Bukankah jabatan Exco itu terhormat dan diperebutkan saat kongres?. Tentu mereka tak mau nantinya dikenang sebagai tokoh yang hanya ada dalam daftar Exco terpilih. Kalau pun diberitakan media hanya menghadiri pelantikan pengurus baru Asosiasi Provinsi.
Banyak Langkah
Sudah semestinya anggota Exco lainnya terbangun untuk bahu membahu membangun PSSI yang baru, menjadikannya lebih profesional dan bermartabat. Bukannya menaruh semua beban pada pundak satu dua orang saja.
Tahun 2018 ini saja sudah terlihat tantangan yang ada untuk Asian Games dan tujuh even AFF, serta final Piala AFC yang berlangsung di Indonesia. Masyarakat akan maklum misalnya jika target Asian Games itu sangat sulit tercapai, karena untuk masuk ke 4 besar butuh keajaiban. Tapi ini perlu diimbangi dengan keterbukaan dari PSSI tentang persiapan yang ada, dengan kendala-kendalanya.
Belum lagi tentang kinerja operator kompetisi yang masih membuat kening berkerut, misalnya soal kewajiban pelunasan subsidi kepada 18 peserta Liga 1. Dana itu di luar dana tambahan dari ranking dan hak siar televisi.

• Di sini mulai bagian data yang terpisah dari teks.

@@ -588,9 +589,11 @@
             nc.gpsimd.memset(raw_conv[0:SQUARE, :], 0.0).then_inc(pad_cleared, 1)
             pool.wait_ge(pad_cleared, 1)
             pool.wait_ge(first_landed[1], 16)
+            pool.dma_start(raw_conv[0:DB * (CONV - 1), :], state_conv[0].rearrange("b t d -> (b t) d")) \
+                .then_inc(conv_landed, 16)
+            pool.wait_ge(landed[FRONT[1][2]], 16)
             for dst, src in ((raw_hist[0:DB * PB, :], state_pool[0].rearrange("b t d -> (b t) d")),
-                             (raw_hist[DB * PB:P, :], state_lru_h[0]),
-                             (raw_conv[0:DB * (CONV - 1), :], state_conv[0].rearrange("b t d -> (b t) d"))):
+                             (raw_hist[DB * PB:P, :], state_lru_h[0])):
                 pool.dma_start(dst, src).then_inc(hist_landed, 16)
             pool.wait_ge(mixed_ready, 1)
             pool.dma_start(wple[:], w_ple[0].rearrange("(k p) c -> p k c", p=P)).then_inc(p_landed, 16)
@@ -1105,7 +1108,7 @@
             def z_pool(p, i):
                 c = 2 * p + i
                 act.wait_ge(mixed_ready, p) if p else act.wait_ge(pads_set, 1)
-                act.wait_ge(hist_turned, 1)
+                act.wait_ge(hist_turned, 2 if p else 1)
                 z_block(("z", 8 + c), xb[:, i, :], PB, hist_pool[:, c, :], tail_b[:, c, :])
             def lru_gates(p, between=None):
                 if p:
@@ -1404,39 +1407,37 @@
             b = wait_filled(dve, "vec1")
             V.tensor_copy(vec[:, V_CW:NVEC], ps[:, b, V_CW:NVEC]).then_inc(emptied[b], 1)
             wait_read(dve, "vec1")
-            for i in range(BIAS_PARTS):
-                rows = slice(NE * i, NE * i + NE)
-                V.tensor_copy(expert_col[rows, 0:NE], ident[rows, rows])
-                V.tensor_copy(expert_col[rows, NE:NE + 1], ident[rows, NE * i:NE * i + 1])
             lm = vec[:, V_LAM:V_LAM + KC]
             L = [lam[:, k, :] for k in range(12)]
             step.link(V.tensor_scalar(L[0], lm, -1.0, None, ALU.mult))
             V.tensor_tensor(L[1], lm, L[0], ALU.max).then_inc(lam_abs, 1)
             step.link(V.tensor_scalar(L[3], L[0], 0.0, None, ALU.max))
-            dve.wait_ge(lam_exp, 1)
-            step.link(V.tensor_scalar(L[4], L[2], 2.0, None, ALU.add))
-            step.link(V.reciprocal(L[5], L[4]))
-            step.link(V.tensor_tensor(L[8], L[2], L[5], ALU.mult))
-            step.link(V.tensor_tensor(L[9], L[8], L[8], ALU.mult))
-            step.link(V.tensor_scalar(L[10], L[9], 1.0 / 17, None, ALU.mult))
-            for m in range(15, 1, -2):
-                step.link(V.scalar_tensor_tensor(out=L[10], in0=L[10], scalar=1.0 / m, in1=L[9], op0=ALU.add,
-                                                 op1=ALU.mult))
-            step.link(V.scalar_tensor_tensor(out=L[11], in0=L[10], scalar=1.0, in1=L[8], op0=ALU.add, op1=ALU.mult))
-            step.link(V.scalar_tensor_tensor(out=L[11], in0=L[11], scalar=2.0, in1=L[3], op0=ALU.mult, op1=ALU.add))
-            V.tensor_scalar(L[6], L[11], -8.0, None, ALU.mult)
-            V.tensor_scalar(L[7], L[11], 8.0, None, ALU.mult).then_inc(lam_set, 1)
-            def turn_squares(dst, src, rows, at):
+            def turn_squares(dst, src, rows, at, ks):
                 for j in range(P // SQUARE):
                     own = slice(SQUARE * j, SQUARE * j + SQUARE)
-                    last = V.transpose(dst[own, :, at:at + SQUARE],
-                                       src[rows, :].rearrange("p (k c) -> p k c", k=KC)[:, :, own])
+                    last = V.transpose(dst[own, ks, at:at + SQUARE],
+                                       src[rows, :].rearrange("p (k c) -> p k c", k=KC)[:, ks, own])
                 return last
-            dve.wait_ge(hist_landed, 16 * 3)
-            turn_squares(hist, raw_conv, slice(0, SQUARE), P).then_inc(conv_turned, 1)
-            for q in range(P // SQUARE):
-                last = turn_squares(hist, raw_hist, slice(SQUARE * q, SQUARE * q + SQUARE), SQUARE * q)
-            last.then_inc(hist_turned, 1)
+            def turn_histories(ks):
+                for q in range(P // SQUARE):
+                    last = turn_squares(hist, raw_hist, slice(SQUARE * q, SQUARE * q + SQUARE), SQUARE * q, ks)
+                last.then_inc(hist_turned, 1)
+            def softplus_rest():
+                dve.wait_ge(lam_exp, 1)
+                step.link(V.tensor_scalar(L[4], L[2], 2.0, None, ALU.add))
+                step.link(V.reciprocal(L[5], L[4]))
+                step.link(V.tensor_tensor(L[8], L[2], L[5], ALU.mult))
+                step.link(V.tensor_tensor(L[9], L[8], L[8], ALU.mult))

Banyak sebenarnya langkah PSSI untuk memulihkan citranya melalui strategi komunikasi yang tepat dan terbuka. Hal ini penting untuk menepis berbagai isu yang sebenarnya tak perlu muncul, tapi ternyata ada hanya karena didiamkan saja.
Semisal tentang perpindahan kantor PSSI dari sebuah perkantoran di kawasan Kuningan, Jakarta Selatan ke sebuah rumah di Kemang, Jakarta Selatan. Sebelum pindah, akan elok jika dijelaskan melalui pers apa alasannya, seperti "Ini sementara saja, setelah Asian Games kita kembali ke Senayan. Lebih enak rasanya aktivitas dari sebuah rumah.".

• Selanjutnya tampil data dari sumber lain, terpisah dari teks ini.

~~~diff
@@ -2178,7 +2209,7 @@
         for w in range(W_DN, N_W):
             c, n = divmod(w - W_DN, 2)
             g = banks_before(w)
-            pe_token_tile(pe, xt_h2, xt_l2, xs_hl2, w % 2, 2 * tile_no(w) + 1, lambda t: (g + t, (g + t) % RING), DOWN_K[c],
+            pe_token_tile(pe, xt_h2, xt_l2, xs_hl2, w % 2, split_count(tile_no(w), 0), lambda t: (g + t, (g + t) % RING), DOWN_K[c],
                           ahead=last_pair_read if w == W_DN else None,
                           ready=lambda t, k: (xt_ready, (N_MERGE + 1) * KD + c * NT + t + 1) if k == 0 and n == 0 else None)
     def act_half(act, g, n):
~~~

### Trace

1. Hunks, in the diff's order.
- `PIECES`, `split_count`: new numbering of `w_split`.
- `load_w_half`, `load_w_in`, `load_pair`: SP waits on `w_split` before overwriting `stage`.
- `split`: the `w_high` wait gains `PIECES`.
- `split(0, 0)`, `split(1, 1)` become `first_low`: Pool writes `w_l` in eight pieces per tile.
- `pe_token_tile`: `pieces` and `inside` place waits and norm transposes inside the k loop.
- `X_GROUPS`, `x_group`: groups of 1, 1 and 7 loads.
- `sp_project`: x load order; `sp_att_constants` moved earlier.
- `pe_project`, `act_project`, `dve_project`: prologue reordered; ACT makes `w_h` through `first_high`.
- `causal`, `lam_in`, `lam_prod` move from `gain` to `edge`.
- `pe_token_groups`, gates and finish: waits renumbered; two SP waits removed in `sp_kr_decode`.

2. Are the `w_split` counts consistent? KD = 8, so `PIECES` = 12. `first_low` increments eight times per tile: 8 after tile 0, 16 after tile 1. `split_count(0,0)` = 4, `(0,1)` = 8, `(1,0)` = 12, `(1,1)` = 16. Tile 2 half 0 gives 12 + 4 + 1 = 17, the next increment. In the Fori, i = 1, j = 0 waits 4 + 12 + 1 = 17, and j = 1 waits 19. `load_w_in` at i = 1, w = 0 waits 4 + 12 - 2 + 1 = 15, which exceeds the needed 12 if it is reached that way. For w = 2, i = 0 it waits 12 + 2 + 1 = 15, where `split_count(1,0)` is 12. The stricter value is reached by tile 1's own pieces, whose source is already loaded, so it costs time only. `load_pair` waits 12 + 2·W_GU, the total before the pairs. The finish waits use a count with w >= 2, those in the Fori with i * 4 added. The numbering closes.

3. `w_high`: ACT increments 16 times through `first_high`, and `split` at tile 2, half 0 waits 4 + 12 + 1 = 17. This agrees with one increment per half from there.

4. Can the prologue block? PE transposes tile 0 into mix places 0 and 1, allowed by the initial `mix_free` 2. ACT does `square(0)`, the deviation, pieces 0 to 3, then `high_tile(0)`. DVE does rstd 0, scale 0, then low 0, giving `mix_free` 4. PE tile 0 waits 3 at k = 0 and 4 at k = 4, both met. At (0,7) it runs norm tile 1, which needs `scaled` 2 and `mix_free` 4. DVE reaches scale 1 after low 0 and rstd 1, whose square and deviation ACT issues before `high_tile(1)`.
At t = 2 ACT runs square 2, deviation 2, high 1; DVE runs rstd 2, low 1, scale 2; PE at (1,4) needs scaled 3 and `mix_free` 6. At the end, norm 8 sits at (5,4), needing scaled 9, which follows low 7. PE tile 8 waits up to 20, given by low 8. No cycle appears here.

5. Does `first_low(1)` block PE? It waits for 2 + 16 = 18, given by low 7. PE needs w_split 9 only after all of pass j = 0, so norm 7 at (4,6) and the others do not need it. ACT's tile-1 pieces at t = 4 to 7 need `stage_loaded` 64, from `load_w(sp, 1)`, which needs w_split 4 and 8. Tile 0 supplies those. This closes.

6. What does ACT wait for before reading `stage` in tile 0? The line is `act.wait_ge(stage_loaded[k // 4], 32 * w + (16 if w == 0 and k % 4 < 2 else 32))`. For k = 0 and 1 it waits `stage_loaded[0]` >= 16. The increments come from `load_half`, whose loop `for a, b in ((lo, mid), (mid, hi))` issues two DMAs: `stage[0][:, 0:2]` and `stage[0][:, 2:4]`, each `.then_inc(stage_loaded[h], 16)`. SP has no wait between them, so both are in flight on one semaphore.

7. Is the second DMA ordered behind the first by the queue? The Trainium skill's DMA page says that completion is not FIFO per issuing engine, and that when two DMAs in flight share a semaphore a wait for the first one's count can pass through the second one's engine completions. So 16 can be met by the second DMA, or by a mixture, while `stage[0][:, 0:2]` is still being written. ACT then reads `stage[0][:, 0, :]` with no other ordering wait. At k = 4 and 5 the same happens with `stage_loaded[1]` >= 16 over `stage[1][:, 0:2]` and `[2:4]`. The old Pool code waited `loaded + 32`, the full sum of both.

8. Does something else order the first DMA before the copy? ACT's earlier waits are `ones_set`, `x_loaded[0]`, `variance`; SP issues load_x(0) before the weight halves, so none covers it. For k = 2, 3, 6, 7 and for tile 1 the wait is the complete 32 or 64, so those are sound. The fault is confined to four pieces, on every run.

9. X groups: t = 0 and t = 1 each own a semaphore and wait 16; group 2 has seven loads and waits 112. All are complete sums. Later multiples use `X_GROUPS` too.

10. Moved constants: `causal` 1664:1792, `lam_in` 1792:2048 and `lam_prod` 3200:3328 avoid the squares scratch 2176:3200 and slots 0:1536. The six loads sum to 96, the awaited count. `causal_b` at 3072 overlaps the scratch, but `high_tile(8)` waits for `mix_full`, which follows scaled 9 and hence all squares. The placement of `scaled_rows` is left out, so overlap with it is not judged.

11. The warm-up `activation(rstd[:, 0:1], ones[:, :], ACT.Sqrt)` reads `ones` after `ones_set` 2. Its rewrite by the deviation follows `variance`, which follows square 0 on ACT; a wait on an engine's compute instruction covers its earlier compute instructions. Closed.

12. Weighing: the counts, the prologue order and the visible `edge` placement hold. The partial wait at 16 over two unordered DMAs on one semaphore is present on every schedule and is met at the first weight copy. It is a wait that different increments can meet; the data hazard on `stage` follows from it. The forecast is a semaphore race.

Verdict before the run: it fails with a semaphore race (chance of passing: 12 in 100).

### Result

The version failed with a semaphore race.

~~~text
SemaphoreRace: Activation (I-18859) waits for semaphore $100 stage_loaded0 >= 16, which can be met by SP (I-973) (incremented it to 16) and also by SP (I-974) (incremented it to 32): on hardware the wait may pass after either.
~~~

Ketika hal itu akhirnya diketahui dari pemberitaan media, justeru yang muncul adalah isu keuangan PSSI yang kolaps. Padahal dalam kongres di Tangerang, 13 Januari lalu PSSI mengalami surplus Rp 3 miliar (dari pendapat tahun 2017 sebesar Rp 110 miliar, dengan pengeluaran Rp 107 miliar).
Hal-hal sederhana seperti itu semestinya menjadi perhatian PSSI di masa mendatang, bukannya lalu dianggap remeh. PSSI milik rakyat, dan selalu menjadi perhatian dalam setiap langkahnya.